Choosing patterns, tips and steps of making a toddler dress
You can use adult clothes recycled from rummage sales, thrift stores, hand-me-downs etc...to make excellent children's clothing. Te pants featured were made out of a thrifted men's shirt. The front pocket of the shirt is the toy pocket in the front of the pants.
sew your own diaper bag - find a pattern here
I received two diaper bags at my baby shower - but ended up using the one I designed myself. You'll quickly find out where you want pockets and what you need to carry for your little one - so get sewing and make the bag that works best for you!
Patterns and Instructions Online
- Bitty Booties by Hello my Name is Heather
Pattern for easy to make 'crib shoes' or felt bootees in two sizes, 0-3 months and 3-6 months. I've made these and they turn out really cute! Downloadable PDF file for personal use only...
- Yoda Sweater by Dogs Steal Yarn
This is a fairly easy baby sweater, even for those who haven't knit a single sweater before! Easy garter stitch and stockinette with a size 6 needle.
- Martha Stewart 'kimono' layette pattern
Sewing pattern for a kimono style 'wrap' shirt. I haven't tried this one, but it's on my list of things to make. The hardest part seems to be the enlarging of the pattern to match the measurements.
- Cinderella and Starwatcher socks from MagKnits
Easy to knit booties. I used worsted cotton and wool yarns and size 3 DPNS to knit several pairs of these little socks.
- How to Make Easy Kids Pants from Handy Home Projects
Nice step by step sewing machine instructions for making kids pants and jeans. I used a thrift store pair of pants in the correct size (0-3 mo and 3-6 mo) and these instructions to make several pairs of elastic-waisted pants. Tip: When planning f
- Knit Baby Bell Bottom pants
This is on my list to knit very soon! They are knit in Knitpicks Shine cotton with a size 5 needle and look very easy! Sizes for newborn to 2 years.
Knit an Easy Baby Hat
This hat should fit a newborn.
Materials: size 6 DPNS and a soft worsted weight yarn. Reccommended yarns: KnitPicks Shine Worsted, Caron Simply Soft
Cast on 66(for larger sizes use 72,78,84) stitches and join together to knit in the round.
Knit one row of garter stitch all the way around, put in a stitch marker.
Knit rounds of K5,P1 (knit 5, purl 1) for 9-10 centimeters (3.5 to 4 inches).
Knit round of K4, P2tog (knit 4, purl 2 together)
Knit round of K3, P2tog (knit 3, purl 2 together)
etc... until K0, P2tog (knit zero, purl 2 together)

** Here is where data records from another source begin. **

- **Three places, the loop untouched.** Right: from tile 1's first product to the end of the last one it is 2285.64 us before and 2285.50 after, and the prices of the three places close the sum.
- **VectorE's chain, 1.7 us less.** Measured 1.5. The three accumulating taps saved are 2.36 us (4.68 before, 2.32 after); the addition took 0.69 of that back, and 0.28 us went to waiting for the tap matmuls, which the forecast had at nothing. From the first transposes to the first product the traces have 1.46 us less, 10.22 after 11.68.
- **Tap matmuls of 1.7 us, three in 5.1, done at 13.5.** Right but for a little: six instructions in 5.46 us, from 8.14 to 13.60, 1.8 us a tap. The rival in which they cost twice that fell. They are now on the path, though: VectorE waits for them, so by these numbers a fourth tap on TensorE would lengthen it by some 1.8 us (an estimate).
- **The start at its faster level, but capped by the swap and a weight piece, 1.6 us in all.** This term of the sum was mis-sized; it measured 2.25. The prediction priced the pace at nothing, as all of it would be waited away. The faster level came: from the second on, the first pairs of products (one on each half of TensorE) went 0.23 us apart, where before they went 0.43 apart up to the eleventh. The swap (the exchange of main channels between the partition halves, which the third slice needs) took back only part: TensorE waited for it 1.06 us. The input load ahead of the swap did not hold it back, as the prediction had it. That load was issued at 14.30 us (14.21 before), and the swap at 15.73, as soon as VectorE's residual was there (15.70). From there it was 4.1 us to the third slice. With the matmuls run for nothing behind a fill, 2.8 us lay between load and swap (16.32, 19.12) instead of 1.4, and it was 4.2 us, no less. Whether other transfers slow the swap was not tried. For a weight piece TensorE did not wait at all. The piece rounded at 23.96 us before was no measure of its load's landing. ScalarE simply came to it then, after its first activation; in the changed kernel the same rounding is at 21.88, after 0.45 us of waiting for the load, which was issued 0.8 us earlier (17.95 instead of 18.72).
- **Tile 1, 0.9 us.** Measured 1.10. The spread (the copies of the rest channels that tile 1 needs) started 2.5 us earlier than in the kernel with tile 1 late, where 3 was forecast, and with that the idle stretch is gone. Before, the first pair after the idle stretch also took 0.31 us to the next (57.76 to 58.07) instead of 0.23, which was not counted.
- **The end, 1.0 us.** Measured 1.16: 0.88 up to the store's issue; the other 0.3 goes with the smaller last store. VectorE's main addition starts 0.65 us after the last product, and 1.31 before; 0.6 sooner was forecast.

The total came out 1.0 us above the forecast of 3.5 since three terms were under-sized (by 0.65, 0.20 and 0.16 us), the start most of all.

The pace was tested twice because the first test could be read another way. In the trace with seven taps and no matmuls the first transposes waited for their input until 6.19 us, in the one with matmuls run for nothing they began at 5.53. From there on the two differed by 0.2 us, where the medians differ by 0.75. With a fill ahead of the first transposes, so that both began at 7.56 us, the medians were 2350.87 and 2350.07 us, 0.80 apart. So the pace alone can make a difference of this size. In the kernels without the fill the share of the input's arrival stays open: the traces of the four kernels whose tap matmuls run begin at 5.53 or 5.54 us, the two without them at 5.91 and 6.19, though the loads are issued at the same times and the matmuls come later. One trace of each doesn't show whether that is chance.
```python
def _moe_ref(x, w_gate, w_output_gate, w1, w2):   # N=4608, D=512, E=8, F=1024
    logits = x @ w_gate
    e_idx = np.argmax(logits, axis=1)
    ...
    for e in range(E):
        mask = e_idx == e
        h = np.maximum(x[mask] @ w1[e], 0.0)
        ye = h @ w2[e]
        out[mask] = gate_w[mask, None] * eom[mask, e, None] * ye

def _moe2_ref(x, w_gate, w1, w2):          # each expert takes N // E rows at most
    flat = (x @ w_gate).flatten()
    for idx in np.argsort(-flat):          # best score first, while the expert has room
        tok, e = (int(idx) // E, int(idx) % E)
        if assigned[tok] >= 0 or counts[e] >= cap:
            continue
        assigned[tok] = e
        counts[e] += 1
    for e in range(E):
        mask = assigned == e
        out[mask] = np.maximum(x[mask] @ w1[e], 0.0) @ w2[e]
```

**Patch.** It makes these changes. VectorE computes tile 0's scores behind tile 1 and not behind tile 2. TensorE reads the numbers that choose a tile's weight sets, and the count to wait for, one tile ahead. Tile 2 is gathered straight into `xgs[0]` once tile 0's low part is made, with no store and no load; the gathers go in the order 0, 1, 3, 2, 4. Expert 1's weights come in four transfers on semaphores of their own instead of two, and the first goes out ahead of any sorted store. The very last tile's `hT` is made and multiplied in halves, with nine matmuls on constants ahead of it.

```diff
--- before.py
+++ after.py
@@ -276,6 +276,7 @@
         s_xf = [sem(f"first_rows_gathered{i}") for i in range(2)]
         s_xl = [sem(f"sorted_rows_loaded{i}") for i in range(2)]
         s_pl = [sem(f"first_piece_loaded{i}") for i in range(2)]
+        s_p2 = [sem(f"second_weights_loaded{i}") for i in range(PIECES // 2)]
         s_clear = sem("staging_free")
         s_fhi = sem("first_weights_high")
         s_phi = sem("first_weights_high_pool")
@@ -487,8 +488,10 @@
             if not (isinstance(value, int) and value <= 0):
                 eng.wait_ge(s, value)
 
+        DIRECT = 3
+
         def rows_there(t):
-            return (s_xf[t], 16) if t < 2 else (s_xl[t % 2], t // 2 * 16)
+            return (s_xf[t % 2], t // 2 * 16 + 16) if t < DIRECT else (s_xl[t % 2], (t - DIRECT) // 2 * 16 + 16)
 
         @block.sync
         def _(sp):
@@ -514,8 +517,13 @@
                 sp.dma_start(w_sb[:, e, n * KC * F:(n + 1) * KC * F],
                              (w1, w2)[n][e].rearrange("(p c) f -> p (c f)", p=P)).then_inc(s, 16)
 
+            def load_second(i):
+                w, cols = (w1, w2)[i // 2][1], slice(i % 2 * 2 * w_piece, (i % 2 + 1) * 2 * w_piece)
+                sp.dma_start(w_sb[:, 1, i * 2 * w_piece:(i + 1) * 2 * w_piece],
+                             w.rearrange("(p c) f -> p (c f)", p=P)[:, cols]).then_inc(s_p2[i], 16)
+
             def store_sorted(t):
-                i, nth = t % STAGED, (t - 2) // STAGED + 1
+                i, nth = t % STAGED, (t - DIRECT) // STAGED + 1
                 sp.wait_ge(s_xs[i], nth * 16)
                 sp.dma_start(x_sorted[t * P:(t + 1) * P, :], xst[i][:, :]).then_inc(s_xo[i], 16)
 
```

Cut the yarn with a long tail hanging from your baby hat. Take a yarn or darning needle and draw the tail through all the stitches left on the knitting needles. Slip the needles out and draw the circle tight.
Use the darning needle to pull the yarn to the inside of the hat and weave/tie it down securely. Secure your beginning tail the same way and your hat is done!